The second trap Gregory set was in stating his question in such a way as to move the sympathy of the audience to the victim of the rape or incest and to negate the very real existence of an innocent third party – the unborn baby. Santorum should have made that unborn baby at least as real to his listeners as Gregory was making the victims of rape and incest by his question.
Santorum could have leaned forward; he could have looked animated; he could have spoken with a passion welling up from heartfelt recognition that lives depend upon the words I next utter and he could have said things like this:
David, we have thousands of citizens in this country who were conceived by rape or incest. They are valuable human beings who did not deserve to be punished for the crimes of their fathers. Do you think we should be sending the message to them that they should not exist – that they are worthless garbage because of how they were conceived?
Or
David, in 1977, in the case of Coker v. Georgia, the Supreme Court decided it was cruel and unusual punishment to administer the death penalty for rape. If it is cruel and unusual punishment to kill the perpetrator of the rape, how can it be anything other than cruel and a horrible injustice to take the life of the innocent baby conceived by rape or incest through no fault of its own?
Or
David, feminists have correctly pointed out for many years that rape is about more than just sex – it is about abuse of power. In rape, a man uses his superior physical strength – that he should be using to protect women – to violently overpower a woman. We should not be sending a pregnant woman who has been raped the message that we expect her now to turn around and use her superior power over her unborn baby to take his or her life instead of protecting and nurturing that baby. She and the baby are both victims of the rapist and we should love and seek healing for them both.
Or
David, nothing has empowered and sheltered those who commit rape and incest more than the practices of Planned Parenthood.
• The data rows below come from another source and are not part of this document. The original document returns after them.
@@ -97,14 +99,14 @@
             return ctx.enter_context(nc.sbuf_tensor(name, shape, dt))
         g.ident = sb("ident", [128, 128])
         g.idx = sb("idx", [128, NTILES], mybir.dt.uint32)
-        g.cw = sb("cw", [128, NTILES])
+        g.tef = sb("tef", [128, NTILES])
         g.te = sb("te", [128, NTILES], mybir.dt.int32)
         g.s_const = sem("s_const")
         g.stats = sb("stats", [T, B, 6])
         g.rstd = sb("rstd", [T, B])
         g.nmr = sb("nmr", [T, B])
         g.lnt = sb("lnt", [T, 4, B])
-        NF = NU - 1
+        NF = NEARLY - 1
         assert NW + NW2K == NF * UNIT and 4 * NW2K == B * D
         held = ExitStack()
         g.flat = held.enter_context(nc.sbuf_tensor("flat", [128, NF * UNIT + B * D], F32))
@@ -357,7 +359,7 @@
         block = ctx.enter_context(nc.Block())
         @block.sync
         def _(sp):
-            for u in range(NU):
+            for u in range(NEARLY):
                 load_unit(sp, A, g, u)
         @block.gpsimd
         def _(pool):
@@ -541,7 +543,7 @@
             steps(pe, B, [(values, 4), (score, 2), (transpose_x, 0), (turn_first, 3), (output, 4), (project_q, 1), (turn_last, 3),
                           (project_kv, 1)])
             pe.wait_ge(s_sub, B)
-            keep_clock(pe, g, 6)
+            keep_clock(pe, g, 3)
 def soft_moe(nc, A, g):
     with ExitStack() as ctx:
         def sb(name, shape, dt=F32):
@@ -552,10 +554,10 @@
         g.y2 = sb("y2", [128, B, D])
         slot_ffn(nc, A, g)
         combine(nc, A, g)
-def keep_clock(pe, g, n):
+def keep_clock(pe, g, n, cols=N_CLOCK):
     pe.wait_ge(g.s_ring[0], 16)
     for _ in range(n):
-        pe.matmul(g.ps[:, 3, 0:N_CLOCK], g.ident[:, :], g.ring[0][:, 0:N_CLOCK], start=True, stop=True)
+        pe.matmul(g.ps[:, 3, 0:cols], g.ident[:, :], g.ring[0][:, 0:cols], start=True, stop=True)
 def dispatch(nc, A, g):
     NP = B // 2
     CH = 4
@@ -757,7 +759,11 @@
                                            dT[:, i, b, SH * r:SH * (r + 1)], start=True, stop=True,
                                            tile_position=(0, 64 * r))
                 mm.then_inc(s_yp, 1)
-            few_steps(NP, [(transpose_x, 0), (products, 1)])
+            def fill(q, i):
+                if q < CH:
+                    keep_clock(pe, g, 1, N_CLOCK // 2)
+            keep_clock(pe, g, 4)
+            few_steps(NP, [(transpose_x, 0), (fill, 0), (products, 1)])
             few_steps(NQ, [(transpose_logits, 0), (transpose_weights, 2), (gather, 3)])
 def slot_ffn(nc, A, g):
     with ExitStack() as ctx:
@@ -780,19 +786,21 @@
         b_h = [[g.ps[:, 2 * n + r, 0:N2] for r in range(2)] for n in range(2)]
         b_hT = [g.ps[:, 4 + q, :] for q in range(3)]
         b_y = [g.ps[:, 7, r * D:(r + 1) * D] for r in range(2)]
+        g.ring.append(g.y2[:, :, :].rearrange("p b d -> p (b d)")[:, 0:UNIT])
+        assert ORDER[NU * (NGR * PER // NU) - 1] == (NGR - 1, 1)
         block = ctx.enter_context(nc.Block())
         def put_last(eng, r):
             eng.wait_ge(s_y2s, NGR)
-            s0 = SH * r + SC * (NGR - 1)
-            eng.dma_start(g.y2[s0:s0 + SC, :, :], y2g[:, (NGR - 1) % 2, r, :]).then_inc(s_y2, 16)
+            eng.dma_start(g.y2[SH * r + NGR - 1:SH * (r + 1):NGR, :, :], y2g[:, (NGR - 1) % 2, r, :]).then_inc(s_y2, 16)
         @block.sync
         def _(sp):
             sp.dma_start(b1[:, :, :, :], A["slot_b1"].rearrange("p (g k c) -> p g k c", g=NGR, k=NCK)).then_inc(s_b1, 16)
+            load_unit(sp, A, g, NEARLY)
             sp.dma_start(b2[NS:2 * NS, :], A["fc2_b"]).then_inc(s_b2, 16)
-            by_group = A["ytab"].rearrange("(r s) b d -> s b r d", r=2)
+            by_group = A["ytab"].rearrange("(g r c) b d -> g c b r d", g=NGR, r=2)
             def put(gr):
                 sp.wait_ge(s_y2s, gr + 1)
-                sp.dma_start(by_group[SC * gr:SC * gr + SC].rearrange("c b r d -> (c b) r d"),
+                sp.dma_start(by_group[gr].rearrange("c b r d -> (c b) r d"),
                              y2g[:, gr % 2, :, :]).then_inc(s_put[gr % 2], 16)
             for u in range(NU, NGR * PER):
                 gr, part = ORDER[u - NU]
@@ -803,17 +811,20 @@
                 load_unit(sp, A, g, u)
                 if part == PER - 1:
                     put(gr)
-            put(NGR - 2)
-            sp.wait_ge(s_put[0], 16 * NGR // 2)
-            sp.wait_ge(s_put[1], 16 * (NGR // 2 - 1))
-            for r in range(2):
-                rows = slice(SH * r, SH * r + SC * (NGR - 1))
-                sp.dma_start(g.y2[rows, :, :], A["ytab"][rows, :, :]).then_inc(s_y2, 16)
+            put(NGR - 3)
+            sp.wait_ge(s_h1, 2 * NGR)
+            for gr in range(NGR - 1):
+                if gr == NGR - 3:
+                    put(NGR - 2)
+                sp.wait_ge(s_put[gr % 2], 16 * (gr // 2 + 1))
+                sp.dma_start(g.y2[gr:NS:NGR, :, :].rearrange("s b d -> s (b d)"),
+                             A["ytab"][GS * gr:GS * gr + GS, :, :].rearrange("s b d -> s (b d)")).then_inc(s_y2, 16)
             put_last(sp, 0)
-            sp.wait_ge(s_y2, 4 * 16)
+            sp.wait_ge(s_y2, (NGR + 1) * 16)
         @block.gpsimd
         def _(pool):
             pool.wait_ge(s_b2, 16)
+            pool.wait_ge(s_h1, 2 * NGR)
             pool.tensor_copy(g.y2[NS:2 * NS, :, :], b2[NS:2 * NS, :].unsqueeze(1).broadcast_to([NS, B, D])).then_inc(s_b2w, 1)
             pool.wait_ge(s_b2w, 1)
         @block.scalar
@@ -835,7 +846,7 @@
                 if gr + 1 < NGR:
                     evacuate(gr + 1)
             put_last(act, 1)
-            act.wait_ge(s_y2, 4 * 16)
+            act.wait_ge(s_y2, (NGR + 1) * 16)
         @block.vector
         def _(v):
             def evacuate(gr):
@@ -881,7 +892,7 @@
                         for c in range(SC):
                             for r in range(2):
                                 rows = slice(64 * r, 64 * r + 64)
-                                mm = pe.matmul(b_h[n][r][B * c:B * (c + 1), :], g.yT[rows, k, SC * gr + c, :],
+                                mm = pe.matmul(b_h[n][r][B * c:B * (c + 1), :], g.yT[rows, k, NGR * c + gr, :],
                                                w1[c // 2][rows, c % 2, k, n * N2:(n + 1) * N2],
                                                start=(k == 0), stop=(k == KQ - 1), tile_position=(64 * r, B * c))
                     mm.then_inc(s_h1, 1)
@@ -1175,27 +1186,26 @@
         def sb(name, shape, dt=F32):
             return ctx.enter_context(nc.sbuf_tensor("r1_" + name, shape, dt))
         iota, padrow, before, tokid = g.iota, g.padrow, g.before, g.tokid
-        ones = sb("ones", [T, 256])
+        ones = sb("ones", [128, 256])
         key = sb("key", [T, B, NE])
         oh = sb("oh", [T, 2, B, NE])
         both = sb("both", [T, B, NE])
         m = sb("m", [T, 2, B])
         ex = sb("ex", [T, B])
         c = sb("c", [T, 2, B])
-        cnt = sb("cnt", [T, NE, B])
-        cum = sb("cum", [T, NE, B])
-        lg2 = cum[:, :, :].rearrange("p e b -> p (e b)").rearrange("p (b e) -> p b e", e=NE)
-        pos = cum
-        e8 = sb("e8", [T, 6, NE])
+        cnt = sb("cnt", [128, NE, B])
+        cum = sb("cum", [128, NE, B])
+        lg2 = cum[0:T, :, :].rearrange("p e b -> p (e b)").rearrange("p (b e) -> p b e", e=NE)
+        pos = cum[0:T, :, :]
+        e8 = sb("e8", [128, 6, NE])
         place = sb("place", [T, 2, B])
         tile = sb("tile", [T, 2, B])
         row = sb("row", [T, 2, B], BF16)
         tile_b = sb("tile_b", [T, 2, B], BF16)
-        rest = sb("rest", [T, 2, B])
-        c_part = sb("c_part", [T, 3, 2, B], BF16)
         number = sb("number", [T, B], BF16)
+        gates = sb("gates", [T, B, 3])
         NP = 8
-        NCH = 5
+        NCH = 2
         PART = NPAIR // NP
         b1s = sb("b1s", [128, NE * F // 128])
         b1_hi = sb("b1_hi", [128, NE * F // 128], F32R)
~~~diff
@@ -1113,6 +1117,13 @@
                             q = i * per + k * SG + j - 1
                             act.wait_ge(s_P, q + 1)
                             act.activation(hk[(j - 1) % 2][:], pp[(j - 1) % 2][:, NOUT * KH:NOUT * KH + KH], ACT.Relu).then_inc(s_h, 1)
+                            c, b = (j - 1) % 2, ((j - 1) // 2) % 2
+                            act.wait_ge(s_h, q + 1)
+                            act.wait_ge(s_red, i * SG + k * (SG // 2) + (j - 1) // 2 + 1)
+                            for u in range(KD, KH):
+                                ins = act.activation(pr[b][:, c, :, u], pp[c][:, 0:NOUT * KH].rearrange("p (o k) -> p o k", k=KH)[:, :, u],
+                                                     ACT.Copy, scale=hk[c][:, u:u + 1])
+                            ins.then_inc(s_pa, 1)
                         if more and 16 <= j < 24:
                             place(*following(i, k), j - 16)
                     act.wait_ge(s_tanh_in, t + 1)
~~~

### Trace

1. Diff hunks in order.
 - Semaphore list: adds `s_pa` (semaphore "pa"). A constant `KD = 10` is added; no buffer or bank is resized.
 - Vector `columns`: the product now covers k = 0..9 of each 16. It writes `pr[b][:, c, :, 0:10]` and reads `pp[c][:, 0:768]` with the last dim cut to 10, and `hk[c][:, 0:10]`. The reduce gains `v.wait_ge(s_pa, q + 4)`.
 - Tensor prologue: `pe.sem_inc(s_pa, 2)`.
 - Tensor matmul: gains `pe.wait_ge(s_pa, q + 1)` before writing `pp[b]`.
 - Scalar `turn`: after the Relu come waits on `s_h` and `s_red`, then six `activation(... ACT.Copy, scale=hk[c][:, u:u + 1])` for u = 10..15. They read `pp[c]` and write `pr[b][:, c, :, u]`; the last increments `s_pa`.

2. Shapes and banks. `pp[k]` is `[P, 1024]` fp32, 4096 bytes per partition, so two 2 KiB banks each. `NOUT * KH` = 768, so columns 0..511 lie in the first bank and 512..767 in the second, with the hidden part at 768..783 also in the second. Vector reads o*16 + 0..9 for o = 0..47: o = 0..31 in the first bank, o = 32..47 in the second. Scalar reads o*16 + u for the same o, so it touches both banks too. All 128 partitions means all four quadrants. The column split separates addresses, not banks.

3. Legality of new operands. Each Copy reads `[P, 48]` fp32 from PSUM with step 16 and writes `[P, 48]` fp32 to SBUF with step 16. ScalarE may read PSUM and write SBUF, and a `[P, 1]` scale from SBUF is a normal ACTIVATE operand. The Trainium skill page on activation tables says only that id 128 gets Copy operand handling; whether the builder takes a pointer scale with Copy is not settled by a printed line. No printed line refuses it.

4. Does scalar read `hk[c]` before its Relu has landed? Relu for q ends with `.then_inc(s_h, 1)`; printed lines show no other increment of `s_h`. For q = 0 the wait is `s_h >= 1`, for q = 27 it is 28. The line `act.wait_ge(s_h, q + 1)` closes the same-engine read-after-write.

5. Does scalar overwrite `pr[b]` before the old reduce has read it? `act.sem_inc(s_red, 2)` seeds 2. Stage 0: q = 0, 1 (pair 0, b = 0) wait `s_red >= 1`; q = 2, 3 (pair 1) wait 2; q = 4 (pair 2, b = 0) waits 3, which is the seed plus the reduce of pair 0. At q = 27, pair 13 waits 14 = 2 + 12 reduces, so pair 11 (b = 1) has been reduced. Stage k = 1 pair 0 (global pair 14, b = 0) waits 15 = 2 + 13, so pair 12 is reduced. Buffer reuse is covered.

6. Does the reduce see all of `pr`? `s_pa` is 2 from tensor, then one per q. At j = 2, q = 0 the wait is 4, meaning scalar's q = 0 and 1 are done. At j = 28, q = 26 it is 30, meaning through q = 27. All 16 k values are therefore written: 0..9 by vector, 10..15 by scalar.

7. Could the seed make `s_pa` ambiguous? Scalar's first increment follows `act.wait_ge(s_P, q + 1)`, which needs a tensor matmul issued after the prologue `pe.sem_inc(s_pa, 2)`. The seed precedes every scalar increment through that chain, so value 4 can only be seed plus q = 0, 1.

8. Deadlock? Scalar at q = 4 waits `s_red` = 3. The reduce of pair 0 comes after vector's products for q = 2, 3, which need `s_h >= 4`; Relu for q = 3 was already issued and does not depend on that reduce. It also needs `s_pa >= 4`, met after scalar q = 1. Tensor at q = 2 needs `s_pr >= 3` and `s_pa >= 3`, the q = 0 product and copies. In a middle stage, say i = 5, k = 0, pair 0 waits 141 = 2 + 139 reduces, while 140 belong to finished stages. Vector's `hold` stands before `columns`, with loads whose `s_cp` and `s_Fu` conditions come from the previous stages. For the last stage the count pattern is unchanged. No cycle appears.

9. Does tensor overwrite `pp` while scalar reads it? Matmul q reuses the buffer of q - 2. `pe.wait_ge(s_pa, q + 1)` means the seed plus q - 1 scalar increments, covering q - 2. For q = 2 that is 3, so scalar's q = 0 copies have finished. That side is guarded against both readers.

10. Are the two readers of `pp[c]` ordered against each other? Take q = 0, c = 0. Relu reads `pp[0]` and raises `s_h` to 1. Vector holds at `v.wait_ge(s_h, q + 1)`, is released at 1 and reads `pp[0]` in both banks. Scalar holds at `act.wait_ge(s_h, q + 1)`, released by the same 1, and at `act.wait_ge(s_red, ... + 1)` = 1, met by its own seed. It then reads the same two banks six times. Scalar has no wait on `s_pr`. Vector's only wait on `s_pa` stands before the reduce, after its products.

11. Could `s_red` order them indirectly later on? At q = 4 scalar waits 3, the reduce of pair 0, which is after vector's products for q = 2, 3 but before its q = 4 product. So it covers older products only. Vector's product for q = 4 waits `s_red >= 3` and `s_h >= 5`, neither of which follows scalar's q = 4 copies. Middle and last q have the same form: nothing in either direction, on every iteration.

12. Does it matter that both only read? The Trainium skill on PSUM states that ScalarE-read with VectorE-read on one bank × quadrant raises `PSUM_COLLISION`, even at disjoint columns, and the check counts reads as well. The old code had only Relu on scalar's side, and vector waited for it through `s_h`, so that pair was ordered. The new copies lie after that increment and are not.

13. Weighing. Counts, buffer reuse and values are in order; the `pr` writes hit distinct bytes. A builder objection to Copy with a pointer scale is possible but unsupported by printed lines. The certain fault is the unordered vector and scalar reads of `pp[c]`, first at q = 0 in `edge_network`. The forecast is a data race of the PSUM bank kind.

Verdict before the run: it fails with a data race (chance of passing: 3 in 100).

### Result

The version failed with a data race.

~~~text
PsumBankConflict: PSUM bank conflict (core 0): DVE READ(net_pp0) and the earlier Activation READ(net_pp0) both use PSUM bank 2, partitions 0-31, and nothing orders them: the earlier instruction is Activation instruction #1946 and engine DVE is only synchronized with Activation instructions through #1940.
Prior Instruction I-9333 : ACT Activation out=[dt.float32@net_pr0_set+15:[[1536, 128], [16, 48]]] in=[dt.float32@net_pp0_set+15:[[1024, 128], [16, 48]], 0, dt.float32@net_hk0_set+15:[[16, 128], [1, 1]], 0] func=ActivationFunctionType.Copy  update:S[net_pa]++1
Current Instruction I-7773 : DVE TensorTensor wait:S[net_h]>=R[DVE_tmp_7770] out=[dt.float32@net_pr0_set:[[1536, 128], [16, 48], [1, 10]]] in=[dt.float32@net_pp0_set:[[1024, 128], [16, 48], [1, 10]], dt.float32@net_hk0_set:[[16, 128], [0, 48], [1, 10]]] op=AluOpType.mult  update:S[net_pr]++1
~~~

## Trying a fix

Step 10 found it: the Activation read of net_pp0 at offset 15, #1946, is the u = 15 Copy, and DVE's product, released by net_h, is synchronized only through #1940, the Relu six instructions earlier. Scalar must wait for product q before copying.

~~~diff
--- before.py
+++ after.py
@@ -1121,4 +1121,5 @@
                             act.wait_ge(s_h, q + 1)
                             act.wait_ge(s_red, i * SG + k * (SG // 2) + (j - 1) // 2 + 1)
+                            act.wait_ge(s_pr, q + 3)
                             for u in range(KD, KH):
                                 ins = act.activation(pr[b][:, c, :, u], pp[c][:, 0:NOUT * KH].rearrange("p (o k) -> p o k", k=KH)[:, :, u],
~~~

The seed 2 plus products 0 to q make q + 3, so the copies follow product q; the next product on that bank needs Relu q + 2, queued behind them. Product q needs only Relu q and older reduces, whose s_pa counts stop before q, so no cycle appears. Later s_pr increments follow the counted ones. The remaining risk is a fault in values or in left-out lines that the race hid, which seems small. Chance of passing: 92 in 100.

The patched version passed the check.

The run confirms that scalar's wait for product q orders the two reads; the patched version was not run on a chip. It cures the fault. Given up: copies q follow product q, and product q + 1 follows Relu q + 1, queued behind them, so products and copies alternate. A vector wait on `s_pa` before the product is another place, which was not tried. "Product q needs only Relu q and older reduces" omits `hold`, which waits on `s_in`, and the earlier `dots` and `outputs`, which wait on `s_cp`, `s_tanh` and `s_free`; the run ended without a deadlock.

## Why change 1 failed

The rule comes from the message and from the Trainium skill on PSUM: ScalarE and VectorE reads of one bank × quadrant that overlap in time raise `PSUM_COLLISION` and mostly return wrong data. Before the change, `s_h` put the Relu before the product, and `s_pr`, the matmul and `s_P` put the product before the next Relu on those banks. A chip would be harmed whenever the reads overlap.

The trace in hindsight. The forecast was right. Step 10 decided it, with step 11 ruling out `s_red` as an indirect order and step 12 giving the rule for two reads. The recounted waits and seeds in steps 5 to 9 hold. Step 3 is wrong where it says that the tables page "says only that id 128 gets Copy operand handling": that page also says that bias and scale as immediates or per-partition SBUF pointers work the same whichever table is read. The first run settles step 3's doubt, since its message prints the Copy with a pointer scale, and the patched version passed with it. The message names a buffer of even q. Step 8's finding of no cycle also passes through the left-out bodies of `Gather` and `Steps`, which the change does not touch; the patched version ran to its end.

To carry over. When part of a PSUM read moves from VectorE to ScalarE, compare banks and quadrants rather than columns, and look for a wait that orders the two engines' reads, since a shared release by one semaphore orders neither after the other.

Girls who have been victims of incest need protection, not an abortion that covers up the evidence of the crime and returns them for more abuse. And it is simply a myth that what women who have been raped want is to take the life of their innocent babies. What they want is healing and for justice to be done. How is it just to take the life of an innocent baby for these terrible crimes? How does another act of violence heal anything?
You see if Rick Santorum would have passionately answered along these lines, he would have avoided the traps set for him by Gregory. Moreover, he would have been properly speaking as a Catholic in the public square. Saying “I believe” is quite contrary to the way the Church tells us Catholics we ought to address ourselves to our fellow citizens, especially on life issues. Instead of talking about what I/we believe, we should be talking about what we – meaning us and our neighbors, religious or otherwise — know.
We know that the unborn baby is a separate human person from the mother and the father. We know that the right to life is the first right, without which no other rights make any sense. We know that one of the express purposes for the existence of our government is to protect that right. We know that law and might do not make right, but that law must be based on the truth of the dignity of the human person. We know that innocent children should not be punished for the crimes of their fathers. We know these things and we should state what we know clearly, without hesitancy, without shrinking back and looking vaguely discomforted by the topic. And so should Rick Santorum, already.